What if the first question is rephrased this way: Are you for the poor who are destitute because they repeatedly made bad decisions that rendered them unemployable—such as embracing destructive habits or disrespecting other people?

And what if the second question is reworded thusly: Are you for the rich who earned their wealth honestly by serving happy customers?

Even if you responded “Yes” and “No” to the first questions at the start of this article, you might well have answered “No” and “Yes” when I added the additional information.

What’s the difference? The questions in the first set were too broad, too abstract, too prone to knee-jerk, emotion-based, fact-free answers. It’s virtually meaningless, and thoughtless as well, to be “for” or “against” millions of people for no more reason than their possessions. The second set of questions brought the matter down from the clouds to something closer to reality and experience.

Likewise, suppose I asked you this: Are you for the poor who are destitute through no fault of their own? You probably would say “Yes.” Or if I asked, Are you for the rich who get their wealth from deception, theft, political connections or unfair advantage? You probably would say “No.”

If you despise the rich as a category, I ask you this: Would you make an exception if your father or daughter became wealthy because he or she made some good decisions, created new wealth and bettered the lives of others? If you venerate the poor as a category, I ask you this: Would you make an exception for someone who can work but won’t, or who squanders what others give him?

Or, how about this one: What if you became rich because, say, a million fans who love your music bought tickets to your concerts? Would you feel morally obligated to give them all a refund so you would no longer be rich?

My apologies for all these questions but as Socrates would advise, sometimes a few inquiries prompt us to think more clearly. All I did here was to introduce some real-world facts that are present all around us, every day. The bottom line is this: As convenient as it may be, it is almost always superficial and misleading to pigeon-hole people by group instead of judging each individual by his own decisions, actions and circumstances.

The poor are not an amorphous, collectivist blob. Nor are the rich, or any group in between. We are distinct individuals, all of us. This is the essence of what Dr. Martin Luther King meant when he urged us to judge people not by the color of their skin (essentially, a racial group) but rather, by the content of their (individual) character. Character is, by its very nature, a very personal matter. There are poor people who are good and poor people who are bad. Same with the rich.

When someone negatively stereotypes all people within an ethnic, religious or national grouping, we properly condemn their thinking as bigotry. Are you an income bigot? You absolutely are if you apply the same generalist absurdity to either “the rich” or “the poor.”

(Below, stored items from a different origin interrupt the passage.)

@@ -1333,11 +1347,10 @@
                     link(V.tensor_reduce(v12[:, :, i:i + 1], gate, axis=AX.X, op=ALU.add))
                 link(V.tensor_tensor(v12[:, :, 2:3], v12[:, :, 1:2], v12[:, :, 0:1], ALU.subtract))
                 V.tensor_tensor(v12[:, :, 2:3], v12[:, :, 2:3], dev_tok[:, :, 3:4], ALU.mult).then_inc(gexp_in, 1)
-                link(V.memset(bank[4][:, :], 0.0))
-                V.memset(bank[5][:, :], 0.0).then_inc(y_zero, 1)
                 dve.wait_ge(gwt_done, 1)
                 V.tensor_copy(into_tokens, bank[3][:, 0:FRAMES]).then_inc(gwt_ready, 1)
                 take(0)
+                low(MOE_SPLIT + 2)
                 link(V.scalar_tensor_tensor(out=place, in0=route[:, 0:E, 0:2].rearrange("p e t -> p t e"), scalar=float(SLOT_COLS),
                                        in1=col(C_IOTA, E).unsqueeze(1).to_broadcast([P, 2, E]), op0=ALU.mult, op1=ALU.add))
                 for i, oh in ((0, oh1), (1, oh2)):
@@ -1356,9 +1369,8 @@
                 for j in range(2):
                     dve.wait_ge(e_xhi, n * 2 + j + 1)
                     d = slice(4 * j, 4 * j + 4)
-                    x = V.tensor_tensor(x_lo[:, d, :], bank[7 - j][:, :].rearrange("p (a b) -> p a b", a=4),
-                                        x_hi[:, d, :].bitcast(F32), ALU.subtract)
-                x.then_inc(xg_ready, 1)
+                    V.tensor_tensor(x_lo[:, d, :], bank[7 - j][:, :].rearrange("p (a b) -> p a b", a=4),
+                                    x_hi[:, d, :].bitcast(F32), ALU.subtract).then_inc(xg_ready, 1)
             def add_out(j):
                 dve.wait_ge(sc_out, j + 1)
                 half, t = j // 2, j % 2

Some ideologues who invent “facts” to fit their narrative claim the rich get rich by making the poor poorer as a general rule. That’s lazy thinking, if it’s thinking at all, because experience proves otherwise. See John Stossel’s video in “The Myth that the Poor Get Poorer When the Rich Get Richer” or check out the treasure of myth-busting statistics on wealth and poverty here.

Some of my friends in the Christian community may protest, citing the first of the Beatitudes in Jesus’s Sermon on the Mount: “Blessed are the poor.” Advocates of Marxist-leaning “liberation theology” cite this as justifying a “preferential option for the poor” and even compulsory welfare state programs.

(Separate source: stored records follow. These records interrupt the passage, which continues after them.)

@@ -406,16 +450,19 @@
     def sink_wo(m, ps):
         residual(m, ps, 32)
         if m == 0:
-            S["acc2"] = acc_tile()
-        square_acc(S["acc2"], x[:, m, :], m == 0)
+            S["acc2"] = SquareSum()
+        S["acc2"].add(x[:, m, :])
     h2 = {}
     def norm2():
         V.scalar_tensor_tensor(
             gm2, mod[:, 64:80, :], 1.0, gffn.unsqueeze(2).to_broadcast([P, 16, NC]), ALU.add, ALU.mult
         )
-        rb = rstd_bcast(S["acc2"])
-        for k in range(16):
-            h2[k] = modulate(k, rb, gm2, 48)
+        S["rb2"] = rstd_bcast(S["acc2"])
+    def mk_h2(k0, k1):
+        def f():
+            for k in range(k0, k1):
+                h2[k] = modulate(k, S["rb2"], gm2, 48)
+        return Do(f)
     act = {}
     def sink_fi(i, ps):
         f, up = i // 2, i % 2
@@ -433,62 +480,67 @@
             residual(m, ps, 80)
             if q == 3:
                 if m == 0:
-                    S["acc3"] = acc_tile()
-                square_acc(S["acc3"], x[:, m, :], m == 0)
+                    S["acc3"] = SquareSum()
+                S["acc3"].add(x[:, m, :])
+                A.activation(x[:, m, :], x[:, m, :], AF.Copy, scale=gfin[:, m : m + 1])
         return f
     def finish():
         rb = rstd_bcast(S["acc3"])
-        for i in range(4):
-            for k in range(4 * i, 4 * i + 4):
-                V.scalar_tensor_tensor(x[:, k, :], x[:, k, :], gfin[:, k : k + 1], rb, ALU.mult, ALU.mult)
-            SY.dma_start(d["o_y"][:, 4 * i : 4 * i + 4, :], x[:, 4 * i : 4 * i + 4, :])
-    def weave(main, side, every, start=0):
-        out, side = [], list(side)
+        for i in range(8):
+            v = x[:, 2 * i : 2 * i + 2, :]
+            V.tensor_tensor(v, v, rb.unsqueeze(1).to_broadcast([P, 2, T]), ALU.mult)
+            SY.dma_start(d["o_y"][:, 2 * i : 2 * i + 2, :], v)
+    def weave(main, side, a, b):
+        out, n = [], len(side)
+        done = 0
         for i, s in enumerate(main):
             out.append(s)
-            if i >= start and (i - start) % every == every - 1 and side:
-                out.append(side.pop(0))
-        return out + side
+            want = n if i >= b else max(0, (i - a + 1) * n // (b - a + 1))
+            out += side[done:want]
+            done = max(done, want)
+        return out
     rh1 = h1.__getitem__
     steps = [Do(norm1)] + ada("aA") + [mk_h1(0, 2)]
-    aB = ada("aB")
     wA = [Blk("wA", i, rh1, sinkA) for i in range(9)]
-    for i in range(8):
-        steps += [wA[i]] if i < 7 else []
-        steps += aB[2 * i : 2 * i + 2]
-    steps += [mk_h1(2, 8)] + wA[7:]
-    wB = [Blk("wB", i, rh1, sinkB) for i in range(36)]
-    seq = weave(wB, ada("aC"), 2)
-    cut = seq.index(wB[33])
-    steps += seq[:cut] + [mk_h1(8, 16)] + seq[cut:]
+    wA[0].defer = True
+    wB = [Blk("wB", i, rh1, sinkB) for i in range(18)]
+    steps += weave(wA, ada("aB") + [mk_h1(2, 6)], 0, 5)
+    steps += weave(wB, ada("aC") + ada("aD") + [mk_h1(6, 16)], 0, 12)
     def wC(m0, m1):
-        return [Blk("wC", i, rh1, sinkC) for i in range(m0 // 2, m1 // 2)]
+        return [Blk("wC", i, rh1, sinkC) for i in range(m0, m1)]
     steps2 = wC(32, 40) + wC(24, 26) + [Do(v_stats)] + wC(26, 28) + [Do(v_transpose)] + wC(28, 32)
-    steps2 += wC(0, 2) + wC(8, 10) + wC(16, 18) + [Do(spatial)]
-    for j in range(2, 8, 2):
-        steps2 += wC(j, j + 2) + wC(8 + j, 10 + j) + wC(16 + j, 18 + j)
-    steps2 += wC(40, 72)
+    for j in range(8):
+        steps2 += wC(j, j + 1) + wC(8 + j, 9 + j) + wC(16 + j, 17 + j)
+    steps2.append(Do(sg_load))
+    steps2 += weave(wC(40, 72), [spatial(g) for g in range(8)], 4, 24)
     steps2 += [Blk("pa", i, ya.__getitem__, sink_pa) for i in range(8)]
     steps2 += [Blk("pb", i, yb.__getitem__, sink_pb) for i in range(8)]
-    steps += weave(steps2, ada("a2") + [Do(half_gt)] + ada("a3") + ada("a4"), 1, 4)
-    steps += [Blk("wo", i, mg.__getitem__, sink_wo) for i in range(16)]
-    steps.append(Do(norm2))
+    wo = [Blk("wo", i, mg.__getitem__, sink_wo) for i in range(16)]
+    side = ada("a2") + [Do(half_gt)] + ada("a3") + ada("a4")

But that passage (Matthew 5:3) is one of the most misquoted and misinterpreted in Scripture. It actually reads, “Blessed are the poor in spirit.” Jesus was not referring to material possessions, but rather, to a state of mind. To be “poor in spirit” is to be humble, open-minded, reverent, eager to learn and grow. It’s the opposite of an arrogant, condescending, hubristic or know-it-all attitude.

In Luke 6:20, Jesus does say, “Blessed are the poor.” In that instance, as the verse clearly denotes, he was speaking directly to his disciples, not a mass audience. It was his way of saying, “Blessed are the poor among my disciples. Though you may lack physical wealth, you are rich in heavenly blessings.”

If one person can be called the Father of Liberation Theology, it would be Peruvian philosopher Gustavo Gutierrez. His 1971 book, A Theology of Liberation, is a mix of good intentions, bad theology and lousy economics. Even he, however, cautioned against canonizing a social class by a misreading of “Blessed are the poor.” (Michael Novak’s classic Will It Liberate: Questions About Liberation Theology is a must-read refutation of Gutierrez and his philosophy.)

In one sense, namely our charitable giving, we all practice a kind of “preferential option for the poor.” We send our voluntary donations of food, money and clothing to charities, not to Jeff Bezos or the federal government.

That’s common sense, and it’s in keeping with Jesus’s teachings. He encouraged private, voluntary support for the needy and never endorsed compulsory, government-provided welfare. The Good Samaritan in his famous parable did not petition the government to help a poor man; he was “good” because he chose to help of his own free will and with his own resources. (See the links to additional information, below).

The “preferential option for the poor” for which Jesus was sympathetic never included an endorsement of bad character or poverty-causing behavior. And it never called for robbing Peter to pay Paul. In his Parable of the Talents, he applauded the creation of wealth. He defended private property in his Parable of the Workers in the Vineyard. He warned against prioritizing material wealth over matters of spirit and character, but he never suggested compulsory redistribution as a remedy. Jesus did not judge people according to their racial, gender, political or income grouping. Admission to Heaven is not based upon your ethnic background or the size of your bank account.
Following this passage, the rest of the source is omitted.